Belarusian YouTuber (born 1996)

Vladislav Andreyevich Bumaga (Владислав Андреевич Бумага) or Uladzislau Andreyevich Bumaha (Уладзіслаў Андрэевіч Бумага; born 5 June 1996, Minsk), known online as Vlad A4 (Влад А4) or A4, is a Belarusian YouTuber owner of the YouTube channel A4 and A5. He is considered one of the most popular Russian-speaking YouTubers.

== Early life ==
Vladislav Bumaga was born on 5 June 1996 in Minsk to the family of a primary school teacher and engineer Andrey Bumaga. He spent most of his childhood in the Sierabranka microraion.

For nine years he was fond of hockey. He played as a forward in the children's and youth sports school 'Dinamo' and 'Yunost'. For one year, he trained in the Czech Republic. After an injury, he retired from sports.

== Career ==
On 29 November 2014, Bumaga created the A4 YouTube channel, playing on his surname Bumaga (Бумага), meaning Paper. Fame came in 2016 after the release of the video '24 часа в батутном центре' (24 hours in a trampoline center), when the number of subscribers he had increased from 200 thousand to 1 million.

Bumaga began his career as a musician with a parody of the song 'Тает лёд' by Griby, which gained 35 million views. On 12 August 2018, he released the video 'Dad', and on 31 May 2019, another song was released with Katya Adushkina – 'Fire'.

In 2019, according to the YouTube Rewind video, Bumaga took ninth place among the most liked YouTubers, gaining two million likes in the video 'Покупаю всё, что ты можешь унести из магазина!' (I buy everything that you can take from the store!).

According to the analytical server Brand Analytics, in September 2019, Bumaga became the second most popular among all Russian-speaking YouTubers.
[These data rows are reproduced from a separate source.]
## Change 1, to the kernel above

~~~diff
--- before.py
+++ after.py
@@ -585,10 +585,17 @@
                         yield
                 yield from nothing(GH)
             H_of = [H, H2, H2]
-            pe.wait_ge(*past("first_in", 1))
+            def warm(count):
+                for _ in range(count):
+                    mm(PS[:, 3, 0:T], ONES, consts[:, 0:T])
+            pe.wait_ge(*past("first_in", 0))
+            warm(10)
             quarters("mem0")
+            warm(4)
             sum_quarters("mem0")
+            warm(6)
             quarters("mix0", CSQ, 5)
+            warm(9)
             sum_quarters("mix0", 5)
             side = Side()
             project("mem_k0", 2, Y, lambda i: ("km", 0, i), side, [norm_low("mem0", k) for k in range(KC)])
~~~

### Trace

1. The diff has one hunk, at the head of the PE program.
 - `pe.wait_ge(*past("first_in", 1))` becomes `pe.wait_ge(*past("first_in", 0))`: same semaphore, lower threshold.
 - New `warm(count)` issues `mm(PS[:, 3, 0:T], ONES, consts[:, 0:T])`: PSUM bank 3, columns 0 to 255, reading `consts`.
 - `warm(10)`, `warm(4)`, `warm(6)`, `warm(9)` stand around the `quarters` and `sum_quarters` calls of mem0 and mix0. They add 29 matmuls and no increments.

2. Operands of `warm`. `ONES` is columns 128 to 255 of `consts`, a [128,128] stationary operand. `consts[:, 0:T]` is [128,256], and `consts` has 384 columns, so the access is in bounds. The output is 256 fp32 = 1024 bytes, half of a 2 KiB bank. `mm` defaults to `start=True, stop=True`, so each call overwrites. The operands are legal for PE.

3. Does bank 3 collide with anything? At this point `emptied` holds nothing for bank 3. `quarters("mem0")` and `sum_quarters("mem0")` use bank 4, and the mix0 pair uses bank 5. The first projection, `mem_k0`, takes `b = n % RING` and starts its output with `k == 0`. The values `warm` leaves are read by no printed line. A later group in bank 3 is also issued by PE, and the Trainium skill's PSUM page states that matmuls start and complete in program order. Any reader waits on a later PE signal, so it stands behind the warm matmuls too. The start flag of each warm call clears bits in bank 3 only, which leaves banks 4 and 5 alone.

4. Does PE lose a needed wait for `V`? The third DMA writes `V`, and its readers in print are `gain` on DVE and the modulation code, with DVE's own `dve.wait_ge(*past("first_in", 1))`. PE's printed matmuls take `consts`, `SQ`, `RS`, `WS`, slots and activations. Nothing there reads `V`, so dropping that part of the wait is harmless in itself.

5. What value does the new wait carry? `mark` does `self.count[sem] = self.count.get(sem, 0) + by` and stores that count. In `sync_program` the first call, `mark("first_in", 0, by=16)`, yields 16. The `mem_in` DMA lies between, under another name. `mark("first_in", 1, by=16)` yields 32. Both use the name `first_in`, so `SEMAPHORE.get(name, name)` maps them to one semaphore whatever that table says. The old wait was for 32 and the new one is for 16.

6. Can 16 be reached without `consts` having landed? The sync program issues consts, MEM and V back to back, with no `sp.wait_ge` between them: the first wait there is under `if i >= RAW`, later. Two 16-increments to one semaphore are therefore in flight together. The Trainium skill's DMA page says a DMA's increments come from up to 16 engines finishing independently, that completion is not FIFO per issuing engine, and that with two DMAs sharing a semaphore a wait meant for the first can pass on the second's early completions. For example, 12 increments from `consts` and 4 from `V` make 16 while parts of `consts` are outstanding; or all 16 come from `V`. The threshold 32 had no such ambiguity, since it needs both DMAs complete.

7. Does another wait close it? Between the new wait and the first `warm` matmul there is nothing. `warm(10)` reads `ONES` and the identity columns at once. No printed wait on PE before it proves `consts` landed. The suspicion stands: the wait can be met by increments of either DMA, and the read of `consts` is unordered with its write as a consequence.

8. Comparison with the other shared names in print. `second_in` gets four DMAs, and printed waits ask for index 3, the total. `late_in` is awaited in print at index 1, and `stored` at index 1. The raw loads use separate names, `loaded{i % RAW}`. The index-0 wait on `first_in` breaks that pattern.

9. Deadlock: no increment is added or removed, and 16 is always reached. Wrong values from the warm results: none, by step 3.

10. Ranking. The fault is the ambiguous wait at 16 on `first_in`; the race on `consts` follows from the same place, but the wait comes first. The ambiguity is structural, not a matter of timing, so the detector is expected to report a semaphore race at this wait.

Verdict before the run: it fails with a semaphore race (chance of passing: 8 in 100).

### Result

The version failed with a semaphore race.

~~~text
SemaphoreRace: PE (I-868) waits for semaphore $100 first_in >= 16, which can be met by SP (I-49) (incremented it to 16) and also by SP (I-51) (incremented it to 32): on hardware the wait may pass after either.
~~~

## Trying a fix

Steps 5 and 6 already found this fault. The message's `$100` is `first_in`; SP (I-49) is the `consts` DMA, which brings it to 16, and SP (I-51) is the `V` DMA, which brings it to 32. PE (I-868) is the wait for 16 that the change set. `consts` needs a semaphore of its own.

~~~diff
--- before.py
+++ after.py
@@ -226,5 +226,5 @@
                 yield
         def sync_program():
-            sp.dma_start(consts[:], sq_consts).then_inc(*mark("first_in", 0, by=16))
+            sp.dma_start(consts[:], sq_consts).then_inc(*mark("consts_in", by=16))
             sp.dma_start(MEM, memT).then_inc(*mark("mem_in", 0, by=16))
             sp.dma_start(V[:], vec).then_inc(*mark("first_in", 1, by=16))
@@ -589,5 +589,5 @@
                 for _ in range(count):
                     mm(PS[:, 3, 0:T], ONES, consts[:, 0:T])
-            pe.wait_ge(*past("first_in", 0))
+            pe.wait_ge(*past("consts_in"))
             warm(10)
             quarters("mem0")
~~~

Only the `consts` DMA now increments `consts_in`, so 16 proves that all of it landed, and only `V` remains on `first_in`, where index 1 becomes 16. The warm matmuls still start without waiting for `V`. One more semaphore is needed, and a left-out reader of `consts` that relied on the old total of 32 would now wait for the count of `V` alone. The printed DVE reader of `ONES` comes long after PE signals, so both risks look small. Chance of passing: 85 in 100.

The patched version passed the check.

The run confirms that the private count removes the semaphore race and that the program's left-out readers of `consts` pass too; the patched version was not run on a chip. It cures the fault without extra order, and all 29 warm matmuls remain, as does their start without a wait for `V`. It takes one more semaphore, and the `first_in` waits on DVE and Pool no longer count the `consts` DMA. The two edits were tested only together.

According to Mikhail Bychenko, co-owner of Media Cube, an influencer like Vlad Bumaga earns from between 10,000 and 100,000 dollars a month.

On 7 February 2020, Bumaga became a guest on the Evening Urgant program.

According to the Belarusian media, Bumaga is considered to be the most popular YouTuber in the country. From 6–13 April and from 13 to 20 April, according to Social Blade, the number of views of videos on the A4 channel surpassed that of Swedish YouTuber PewDiePie.

In addition to his main channel, Bumaga created another channel 'Головной Рис' on the topic of puzzles in October 2019 and in December 2019 the channel 'A5' was created.

According to the analytical company AMDG, he is the second most popular Belarusian blogger on the social network TikTok with 4.7 million followers.

According to the SRSLY online publication, Bumaga took third place in the ranking of popular bloggers for the first half of 2020, losing to Nastya Ivleeva and Oksana Samoilova.

In 2020, Bumaga got into the Forbes rating '30 most promising Russians under 30' in the 'New Media' category, but didn't win.

In 2020, Bumaga's company 'CHETYRECHETYRE' became a resident of the Hi-Tech Park. The company is developing software for analytics of the state and dynamics of the viewer interest on video platforms such as YouTube.

In the fall of 2021, he stopped uploading videos on his account. Bumaga's producer Yekaterina Stabrovskaya stated that she could not make any statements on the topic.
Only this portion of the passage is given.